The following are policies at the DC VA Medical Center that may affect your rotation here. Please see below for further information.
If a patient is being admitted and has recently been discharged in the past 30 days and either the resident or intern remains on service, the patient will preferentially go to the team that the resident or intern is on. If the resident or intern has moved from one team to another, the patient will go to the team that the resident or intern is currently on. This preserves continuity between patients and providers and is overall beneficial for patient care.
If a patient is a bounce back to a team but that team is not on call, then the on call team will admit the patient and the patient will be transferred to the bounce back team in the AM. Please make the chiefs aware if this occurs.

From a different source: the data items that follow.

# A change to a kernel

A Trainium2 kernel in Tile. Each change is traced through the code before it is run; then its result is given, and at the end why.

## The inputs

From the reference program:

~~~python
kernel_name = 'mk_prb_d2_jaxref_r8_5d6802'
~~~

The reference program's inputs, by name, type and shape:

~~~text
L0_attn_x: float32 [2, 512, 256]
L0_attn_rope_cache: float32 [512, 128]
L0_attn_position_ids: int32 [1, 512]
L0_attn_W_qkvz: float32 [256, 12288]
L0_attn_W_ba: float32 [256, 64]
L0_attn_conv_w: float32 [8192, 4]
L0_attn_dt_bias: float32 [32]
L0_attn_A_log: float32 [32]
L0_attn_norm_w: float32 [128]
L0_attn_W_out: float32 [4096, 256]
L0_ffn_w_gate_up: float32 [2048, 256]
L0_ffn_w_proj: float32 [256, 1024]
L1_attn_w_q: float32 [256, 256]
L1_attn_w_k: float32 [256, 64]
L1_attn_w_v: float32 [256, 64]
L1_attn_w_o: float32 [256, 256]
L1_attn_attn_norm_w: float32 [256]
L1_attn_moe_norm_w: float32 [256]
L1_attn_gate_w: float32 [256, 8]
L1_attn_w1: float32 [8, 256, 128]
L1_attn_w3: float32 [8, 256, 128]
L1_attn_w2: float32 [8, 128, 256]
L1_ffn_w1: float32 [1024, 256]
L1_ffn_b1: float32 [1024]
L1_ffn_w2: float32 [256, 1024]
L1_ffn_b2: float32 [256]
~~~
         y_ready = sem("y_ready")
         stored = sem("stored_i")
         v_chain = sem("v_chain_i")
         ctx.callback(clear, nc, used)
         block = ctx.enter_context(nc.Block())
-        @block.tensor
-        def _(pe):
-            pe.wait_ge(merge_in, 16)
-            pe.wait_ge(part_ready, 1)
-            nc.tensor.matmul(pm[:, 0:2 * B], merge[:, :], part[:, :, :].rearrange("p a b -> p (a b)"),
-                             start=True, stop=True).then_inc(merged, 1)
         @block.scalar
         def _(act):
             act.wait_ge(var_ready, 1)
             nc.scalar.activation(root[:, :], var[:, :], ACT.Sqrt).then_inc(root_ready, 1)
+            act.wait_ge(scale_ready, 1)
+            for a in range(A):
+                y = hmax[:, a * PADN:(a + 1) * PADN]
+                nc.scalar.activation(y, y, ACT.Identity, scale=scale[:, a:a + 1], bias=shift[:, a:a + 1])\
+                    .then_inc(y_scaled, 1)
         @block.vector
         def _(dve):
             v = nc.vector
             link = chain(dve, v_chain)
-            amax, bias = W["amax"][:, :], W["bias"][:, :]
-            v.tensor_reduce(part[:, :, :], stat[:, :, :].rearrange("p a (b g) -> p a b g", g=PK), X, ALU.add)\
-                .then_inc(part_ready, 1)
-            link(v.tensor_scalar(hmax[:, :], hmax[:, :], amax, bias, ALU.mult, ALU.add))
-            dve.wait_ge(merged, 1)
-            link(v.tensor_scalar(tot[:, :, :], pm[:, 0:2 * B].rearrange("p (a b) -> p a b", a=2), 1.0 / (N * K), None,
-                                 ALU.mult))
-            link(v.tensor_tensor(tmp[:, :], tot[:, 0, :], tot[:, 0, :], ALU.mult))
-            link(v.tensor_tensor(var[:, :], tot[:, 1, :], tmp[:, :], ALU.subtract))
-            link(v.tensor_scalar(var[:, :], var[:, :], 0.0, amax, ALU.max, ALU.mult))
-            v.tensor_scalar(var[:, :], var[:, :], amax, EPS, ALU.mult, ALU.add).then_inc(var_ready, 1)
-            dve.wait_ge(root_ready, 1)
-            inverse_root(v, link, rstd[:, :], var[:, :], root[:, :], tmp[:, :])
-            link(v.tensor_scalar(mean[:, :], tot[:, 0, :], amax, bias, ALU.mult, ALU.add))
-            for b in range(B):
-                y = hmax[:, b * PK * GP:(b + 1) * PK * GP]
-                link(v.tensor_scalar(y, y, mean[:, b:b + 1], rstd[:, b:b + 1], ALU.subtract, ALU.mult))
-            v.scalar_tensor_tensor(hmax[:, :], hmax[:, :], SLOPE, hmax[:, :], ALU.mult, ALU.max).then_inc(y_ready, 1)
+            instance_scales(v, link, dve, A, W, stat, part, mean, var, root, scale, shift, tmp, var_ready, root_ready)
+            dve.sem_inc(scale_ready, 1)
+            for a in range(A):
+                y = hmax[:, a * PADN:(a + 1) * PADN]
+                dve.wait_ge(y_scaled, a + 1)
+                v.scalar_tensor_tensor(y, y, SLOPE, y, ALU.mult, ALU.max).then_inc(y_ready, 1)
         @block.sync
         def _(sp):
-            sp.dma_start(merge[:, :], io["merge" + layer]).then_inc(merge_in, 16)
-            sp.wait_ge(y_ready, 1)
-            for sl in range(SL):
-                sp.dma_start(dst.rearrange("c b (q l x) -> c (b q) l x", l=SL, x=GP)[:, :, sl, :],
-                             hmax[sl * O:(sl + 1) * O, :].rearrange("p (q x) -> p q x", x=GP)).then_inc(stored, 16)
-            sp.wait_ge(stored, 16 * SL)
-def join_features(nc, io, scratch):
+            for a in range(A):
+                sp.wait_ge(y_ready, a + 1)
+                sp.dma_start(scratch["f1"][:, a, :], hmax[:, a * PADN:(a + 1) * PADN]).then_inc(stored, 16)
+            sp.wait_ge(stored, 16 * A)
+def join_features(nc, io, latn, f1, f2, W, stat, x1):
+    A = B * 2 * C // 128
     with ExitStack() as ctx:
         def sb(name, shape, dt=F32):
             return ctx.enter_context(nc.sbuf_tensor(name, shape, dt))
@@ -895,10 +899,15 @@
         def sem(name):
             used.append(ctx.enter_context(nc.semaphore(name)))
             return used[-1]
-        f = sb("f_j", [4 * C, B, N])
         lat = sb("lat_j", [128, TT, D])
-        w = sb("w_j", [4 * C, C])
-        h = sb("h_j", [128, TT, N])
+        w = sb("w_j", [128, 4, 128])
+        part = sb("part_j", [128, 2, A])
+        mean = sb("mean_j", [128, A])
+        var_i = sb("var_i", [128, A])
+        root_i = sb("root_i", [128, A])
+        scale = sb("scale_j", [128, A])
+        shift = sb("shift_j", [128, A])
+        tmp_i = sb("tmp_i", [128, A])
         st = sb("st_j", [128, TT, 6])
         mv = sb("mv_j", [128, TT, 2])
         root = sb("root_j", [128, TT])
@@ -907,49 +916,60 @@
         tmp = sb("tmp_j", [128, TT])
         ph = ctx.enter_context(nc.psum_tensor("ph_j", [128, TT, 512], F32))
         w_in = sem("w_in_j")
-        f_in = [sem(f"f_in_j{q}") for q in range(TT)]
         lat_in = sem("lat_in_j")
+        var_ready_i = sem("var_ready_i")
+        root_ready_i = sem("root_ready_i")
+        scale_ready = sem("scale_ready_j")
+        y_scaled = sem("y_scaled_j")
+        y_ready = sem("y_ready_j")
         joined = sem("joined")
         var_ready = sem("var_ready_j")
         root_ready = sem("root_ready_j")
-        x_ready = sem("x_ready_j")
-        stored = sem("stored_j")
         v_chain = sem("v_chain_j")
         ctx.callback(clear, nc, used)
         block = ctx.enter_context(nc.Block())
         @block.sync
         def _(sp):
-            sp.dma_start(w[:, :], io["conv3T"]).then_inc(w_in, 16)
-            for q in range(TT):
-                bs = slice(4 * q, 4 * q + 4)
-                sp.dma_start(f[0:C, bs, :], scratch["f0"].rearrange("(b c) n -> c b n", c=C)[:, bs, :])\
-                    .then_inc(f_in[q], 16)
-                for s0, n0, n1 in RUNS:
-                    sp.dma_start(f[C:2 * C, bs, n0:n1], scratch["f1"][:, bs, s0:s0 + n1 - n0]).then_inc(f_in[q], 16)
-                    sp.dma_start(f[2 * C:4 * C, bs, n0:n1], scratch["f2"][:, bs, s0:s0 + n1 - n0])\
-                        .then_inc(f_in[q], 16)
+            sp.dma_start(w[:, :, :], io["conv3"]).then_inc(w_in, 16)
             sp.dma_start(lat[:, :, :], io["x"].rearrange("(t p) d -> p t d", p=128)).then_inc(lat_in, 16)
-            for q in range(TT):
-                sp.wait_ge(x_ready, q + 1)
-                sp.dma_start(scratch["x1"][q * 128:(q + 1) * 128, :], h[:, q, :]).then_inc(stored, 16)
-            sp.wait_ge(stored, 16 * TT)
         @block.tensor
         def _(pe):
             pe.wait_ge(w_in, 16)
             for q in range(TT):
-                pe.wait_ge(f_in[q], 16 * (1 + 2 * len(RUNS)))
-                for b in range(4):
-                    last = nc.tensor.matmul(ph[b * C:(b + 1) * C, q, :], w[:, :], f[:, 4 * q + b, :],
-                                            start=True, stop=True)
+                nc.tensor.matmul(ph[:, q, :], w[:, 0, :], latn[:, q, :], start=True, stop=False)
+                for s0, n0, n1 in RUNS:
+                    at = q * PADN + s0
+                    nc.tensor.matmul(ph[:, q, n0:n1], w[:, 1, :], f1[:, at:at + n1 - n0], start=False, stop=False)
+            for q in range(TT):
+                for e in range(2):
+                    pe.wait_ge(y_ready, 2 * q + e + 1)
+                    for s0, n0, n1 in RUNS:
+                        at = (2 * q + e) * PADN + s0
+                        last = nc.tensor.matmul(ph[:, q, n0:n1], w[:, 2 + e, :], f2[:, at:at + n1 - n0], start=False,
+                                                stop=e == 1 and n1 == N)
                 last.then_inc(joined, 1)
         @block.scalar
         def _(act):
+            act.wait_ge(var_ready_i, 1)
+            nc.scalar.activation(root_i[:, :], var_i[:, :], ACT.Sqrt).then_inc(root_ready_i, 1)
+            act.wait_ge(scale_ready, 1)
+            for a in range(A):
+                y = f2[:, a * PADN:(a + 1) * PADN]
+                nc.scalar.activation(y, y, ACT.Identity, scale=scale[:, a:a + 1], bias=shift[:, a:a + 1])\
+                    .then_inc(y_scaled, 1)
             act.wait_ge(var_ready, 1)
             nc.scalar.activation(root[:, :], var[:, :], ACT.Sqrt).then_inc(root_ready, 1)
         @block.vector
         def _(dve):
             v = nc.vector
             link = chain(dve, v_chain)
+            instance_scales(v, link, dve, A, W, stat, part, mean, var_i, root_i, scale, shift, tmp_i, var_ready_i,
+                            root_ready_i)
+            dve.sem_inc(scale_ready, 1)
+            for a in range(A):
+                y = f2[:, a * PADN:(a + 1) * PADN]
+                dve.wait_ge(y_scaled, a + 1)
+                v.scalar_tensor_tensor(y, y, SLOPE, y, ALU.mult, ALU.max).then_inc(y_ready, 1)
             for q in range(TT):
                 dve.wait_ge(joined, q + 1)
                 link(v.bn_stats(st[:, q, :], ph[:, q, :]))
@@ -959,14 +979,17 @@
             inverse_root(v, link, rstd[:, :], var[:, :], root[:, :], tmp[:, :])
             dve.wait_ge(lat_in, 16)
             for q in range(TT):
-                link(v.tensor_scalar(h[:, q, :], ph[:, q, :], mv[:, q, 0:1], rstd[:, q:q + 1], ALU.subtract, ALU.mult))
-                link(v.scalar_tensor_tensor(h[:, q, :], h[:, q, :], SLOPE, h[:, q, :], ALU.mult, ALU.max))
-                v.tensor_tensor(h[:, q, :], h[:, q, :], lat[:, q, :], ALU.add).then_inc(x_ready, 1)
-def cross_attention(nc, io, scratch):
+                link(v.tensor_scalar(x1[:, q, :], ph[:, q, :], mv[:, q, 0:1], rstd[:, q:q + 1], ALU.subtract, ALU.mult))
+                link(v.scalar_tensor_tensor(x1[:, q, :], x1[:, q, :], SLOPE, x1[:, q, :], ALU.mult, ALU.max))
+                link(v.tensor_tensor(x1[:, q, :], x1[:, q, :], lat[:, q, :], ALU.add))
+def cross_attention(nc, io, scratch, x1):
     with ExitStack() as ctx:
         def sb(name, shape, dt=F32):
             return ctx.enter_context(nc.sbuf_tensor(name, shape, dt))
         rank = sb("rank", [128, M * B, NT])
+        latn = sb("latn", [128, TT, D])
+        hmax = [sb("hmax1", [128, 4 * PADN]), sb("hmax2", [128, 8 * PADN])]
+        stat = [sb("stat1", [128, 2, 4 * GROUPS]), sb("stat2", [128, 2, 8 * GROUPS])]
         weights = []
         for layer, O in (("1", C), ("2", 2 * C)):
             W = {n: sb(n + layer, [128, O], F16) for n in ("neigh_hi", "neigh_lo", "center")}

The PCU is the Progressive Care Unit, where patients have a higher level of care then the floor, but do not necessarily need the ICU. Patients can be transferred from the ICU to the PCU (Critical Care to Medicine service) between 7:00 AM and 11:59 PM. From midnight to 7am, these transitions are prohibited unless there is an attending to attending conversation.
ed / bed board policy
Medicine may accept admissions at any time from the ED, however, all admissions need to have a bed assigned to them when the ED calls for admissions. This is because medicine admissions are distributed based on the geography of the units.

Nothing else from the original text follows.